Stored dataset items
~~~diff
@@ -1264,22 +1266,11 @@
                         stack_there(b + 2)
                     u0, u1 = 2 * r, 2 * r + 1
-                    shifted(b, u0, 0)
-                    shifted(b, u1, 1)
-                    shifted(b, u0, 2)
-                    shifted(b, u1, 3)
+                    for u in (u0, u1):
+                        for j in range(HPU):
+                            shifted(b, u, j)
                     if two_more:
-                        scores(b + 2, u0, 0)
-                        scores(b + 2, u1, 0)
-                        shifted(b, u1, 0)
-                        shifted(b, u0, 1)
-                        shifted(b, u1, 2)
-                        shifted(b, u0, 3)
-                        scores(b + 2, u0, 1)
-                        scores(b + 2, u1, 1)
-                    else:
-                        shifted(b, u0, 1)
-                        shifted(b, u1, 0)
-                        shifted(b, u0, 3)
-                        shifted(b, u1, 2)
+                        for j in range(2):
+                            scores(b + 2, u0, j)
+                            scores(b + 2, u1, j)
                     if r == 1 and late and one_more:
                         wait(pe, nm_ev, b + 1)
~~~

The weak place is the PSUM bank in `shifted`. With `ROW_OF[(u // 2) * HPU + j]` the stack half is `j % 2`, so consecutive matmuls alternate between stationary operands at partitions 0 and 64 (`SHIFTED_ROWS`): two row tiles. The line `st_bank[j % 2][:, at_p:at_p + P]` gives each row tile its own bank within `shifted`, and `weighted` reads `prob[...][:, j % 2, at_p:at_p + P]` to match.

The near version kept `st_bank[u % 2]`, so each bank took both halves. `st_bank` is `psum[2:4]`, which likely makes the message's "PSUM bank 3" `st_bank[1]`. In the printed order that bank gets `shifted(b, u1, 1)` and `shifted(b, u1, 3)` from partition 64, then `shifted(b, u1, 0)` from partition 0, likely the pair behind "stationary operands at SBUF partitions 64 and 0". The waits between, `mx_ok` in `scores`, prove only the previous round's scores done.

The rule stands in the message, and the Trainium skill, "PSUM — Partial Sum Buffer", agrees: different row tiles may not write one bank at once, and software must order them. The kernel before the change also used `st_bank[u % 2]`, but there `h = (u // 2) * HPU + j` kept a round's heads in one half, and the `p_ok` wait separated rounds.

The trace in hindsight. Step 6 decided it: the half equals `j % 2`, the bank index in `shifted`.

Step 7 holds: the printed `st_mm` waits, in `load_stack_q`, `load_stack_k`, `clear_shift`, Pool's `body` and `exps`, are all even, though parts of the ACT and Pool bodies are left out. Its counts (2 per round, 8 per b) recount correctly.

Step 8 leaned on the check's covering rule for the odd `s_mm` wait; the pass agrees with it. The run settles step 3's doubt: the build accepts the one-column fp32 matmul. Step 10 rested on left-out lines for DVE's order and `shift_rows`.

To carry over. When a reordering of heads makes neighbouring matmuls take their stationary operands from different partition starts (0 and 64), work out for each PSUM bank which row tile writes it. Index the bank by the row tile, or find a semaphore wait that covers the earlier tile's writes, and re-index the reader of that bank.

▶ **Your instructions**
The task requires an exact copy of all the lines above.

▶ **Solution for this task**
~~~diff
@@ -1264,22 +1266,11 @@
                         stack_there(b + 2)
                     u0, u1 = 2 * r, 2 * r + 1
-                    shifted(b, u0, 0)
-                    shifted(b, u1, 1)
-                    shifted(b, u0, 2)
-                    shifted(b, u1, 3)
+                    for u in (u0, u1):
+                        for j in range(HPU):
+                            shifted(b, u, j)
                     if two_more:
-                        scores(b + 2, u0, 0)
-                        scores(b + 2, u1, 0)
-                        shifted(b, u1, 0)
-                        shifted(b, u0, 1)
-                        shifted(b, u1, 2)
-                        shifted(b, u0, 3)
-                        scores(b + 2, u0, 1)
-                        scores(b + 2, u1, 1)
-                    else:
-                        shifted(b, u0, 1)
-                        shifted(b, u1, 0)
-                        shifted(b, u0, 3)
-                        shifted(b, u1, 2)
+                        for j in range(2):
+                            scores(b + 2, u0, j)
+                            scores(b + 2, u1, j)
                     if r == 1 and late and one_more:
                         wait(pe, nm_ev, b + 1)
~~~

The weak place is the PSUM bank in `shifted`. With `ROW_OF[(u // 2) * HPU + j]` the stack half is `j % 2`, so consecutive matmuls alternate between stationary operands at partitions 0 and 64 (`SHIFTED_ROWS`): two row tiles. The line `st_bank[j % 2][:, at_p:at_p + P]` gives each row tile its own bank within `shifted`, and `weighted` reads `prob[...][:, j % 2, at_p:at_p + P]` to match.

The near version kept `st_bank[u % 2]`, so each bank took both halves. `st_bank` is `psum[2:4]`, which likely makes the message's "PSUM bank 3" `st_bank[1]`. In the printed order that bank gets `shifted(b, u1, 1)` and `shifted(b, u1, 3)` from partition 64, then `shifted(b, u1, 0)` from partition 0, likely the pair behind "stationary operands at SBUF partitions 64 and 0". The waits between, `mx_ok` in `scores`, prove only the previous round's scores done.

The rule stands in the message, and the Trainium skill, "PSUM — Partial Sum Buffer", agrees: different row tiles may not write one bank at once, and software must order them. The kernel before the change also used `st_bank[u % 2]`, but there `h = (u // 2) * HPU + j` kept a round's heads in one half, and the `p_ok` wait separated rounds.

The trace in hindsight. Step 6 decided it: the half equals `j % 2`, the bank index in `shifted`.

Step 7 holds: the printed `st_mm` waits, in `load_stack_q`, `load_stack_k`, `clear_shift`, Pool's `body` and `exps`, are all even, though parts of the ACT and Pool bodies are left out. Its counts (2 per round, 8 per b) recount correctly.

Step 8 leaned on the check's covering rule for the odd `s_mm` wait; the pass agrees with it. The run settles step 3's doubt: the build accepts the one-column fp32 matmul. Step 10 rested on left-out lines for DVE's order and `shift_rows`.

To carry over. When a reordering of heads makes neighbouring matmuls take their stationary operands from different partition starts (0 and 64), work out for each PSUM bank which row tile writes it. Index the bank by the row tile, or find a semaphore wait that covers the earlier tile's writes, and re-index the reader of that bank.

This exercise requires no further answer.